12 responses to “I Was Diagnosed with Multiple Sclerosis at 23- Here’s Why I’m at Peace”

  1. Stephanie says:

    Wow, Tomi ! I liked following you before and I like you even more now! Your honesty about you journey and coming forward will, for sure, be beneficial to many going through similar circumstance or for those that need to lean on Him for strength. God bless you in your journey and hold on to finding a cure in your lifetime…I think you may be correct on that! I’ll be praying for your comfort and to continue to look to the Lord for peace and understanding. Blessings!!

  2. Stephanie says:

    Wow, Toni! I liked following you before and I like you even more now! Your honesty about you journey and coming forward will, for sure, be beneficial to many going through similar circumstance or for those that need to lean on Him for strength. God bless you in your journey and hold on to finding a cure in your lifetime…I think you may be correct on that! I’ll be praying for your comfort and to continue to look to the Lord for peace and understanding. Blessings!!

  3. Cierra says:

    Woah Tomi! I had no idea that this was what a MS flare up could be like. Thank you for having the courage to share your story. ❤️. I’ll be sharing this with my Ambitious Fam in my Friday Feels post for sure.

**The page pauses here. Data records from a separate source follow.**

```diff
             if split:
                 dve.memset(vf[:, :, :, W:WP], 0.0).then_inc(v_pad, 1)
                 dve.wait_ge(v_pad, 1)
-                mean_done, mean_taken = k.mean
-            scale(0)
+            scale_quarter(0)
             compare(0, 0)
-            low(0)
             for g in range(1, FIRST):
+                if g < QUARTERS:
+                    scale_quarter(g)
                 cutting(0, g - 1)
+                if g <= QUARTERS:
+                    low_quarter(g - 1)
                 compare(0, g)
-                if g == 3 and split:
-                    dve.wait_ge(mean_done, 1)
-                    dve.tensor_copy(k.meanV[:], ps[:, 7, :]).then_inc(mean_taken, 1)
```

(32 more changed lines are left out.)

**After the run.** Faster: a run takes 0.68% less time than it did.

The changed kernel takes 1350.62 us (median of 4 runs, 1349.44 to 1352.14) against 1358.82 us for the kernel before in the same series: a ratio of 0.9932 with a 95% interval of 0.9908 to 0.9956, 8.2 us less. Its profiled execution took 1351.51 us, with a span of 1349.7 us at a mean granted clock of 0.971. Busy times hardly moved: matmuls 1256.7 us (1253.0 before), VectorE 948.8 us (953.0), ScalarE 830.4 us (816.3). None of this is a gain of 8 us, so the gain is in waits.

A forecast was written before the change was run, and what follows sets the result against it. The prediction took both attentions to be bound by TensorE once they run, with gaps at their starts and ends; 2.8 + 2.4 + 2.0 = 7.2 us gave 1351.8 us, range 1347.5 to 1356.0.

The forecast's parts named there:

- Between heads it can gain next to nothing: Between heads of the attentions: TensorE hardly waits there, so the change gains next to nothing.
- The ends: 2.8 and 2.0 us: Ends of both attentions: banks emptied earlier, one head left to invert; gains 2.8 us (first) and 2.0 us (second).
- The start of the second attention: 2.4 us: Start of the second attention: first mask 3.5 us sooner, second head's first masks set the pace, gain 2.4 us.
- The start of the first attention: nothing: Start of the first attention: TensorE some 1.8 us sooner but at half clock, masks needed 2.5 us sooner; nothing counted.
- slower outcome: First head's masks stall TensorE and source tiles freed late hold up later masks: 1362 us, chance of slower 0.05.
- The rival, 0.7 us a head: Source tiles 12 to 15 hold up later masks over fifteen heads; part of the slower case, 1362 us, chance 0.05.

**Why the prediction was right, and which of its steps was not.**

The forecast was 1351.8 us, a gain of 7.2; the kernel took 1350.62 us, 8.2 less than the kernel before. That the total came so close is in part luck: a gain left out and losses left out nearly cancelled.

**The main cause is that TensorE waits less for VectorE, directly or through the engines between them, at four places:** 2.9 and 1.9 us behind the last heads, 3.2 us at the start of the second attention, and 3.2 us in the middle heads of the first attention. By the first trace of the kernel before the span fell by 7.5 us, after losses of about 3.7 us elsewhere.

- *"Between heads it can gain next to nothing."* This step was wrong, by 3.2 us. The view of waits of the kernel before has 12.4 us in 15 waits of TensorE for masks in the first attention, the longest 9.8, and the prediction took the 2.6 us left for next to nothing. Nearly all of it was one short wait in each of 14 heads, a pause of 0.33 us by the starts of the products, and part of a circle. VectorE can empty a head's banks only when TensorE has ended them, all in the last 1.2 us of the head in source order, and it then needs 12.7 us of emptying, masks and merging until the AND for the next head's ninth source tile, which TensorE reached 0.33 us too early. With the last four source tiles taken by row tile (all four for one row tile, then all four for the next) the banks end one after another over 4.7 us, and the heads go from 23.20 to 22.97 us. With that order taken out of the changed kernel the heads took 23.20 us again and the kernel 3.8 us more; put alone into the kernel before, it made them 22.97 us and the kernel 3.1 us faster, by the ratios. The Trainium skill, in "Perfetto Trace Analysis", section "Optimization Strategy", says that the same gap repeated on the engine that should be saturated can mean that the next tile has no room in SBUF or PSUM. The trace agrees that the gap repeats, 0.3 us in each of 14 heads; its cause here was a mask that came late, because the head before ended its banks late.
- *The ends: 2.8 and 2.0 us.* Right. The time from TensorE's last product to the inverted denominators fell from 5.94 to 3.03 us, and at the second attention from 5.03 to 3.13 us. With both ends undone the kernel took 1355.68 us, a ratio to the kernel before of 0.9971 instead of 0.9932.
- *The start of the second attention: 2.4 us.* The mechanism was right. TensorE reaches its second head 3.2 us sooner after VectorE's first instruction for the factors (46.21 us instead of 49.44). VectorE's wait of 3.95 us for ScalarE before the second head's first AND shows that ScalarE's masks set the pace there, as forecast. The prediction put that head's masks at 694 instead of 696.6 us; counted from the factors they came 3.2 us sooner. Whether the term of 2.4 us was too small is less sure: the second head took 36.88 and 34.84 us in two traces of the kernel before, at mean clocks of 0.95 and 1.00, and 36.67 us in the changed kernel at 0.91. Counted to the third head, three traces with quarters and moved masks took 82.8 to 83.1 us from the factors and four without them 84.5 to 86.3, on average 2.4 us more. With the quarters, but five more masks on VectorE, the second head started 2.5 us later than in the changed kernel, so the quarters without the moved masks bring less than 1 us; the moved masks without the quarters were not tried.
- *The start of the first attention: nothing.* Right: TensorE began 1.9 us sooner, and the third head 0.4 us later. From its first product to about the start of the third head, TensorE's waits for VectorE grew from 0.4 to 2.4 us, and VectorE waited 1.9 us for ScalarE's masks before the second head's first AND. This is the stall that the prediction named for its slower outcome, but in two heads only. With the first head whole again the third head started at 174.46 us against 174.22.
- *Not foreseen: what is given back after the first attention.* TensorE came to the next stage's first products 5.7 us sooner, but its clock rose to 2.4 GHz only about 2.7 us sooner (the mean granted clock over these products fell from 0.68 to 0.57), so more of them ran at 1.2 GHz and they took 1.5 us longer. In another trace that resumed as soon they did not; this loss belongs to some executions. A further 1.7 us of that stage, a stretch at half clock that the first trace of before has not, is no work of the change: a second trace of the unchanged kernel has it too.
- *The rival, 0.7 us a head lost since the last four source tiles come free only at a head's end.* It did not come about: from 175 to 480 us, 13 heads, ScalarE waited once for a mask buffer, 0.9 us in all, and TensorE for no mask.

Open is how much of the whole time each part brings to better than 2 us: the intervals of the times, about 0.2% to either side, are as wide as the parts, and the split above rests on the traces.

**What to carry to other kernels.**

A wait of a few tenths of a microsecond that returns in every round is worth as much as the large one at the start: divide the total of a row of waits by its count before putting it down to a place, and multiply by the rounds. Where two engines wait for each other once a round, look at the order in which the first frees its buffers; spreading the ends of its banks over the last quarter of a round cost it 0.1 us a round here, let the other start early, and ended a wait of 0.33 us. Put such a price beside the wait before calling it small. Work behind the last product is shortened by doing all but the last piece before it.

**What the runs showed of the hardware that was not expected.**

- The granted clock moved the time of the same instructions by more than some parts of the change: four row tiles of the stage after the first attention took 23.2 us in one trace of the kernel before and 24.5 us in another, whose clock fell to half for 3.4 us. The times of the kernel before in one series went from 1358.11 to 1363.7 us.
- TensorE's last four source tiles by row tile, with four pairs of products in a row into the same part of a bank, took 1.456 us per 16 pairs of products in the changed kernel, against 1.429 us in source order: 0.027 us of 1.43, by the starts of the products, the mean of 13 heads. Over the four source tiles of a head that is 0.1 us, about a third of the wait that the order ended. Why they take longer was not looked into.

  4. I read every single word! WOW! I had no idea and would’ve never guessed. While I hate it that you are battling this, I think it’s wonderful that you opened up about something that’s such a real and raw part of your life story. Thanks for sharing!

    storiesbysuddreth.com

  5. Allison England says:

    Sending you so much love, Tomi! Your story will help others who are also processing news like this for themselves. ❤️

  6. Iyanu says:

    Thanks for sharing. Praying for you!

  7. Rachel says:

    Sharing things that aren’t “happy” is always scary, but I’m glad you found the strength to share your diagnosis with your readers/followers. I’m so happy to hear you found that diagnosis and haven’t had any major flare ups since! It’s so important we listen to our bodies and advocate for ourself, which is often something I don’t make a priority but you have proved just how important it really is.

    • GoodTomiCha says:

      Thank you, Rachel! You’re right. It’s scary but worth it if it helps others. Appreciate your kind words! ❤️

  8. Seyi says:

    Wow. Thank you for sharing this with your readers. It’s great to see that you are doing so much better and that you’re in great spirits. When I say this just put things into serious perspective for me, I mean it. We spend so much time obsessing over what our bodies “should” look like, not taking into account how we are internally. Your words are encouraging and I’m rooting for you all the way boo ❤️

    • GoodTomiCha says:

      Yes! I completely agree. It really helped me realize our outer self means nothing if we’re not healthy internally (that’s from a mental health standpoint too). It’s also one of the reasons I struggle with working out lol. I’m glad this was encouraging. Thank you for reading!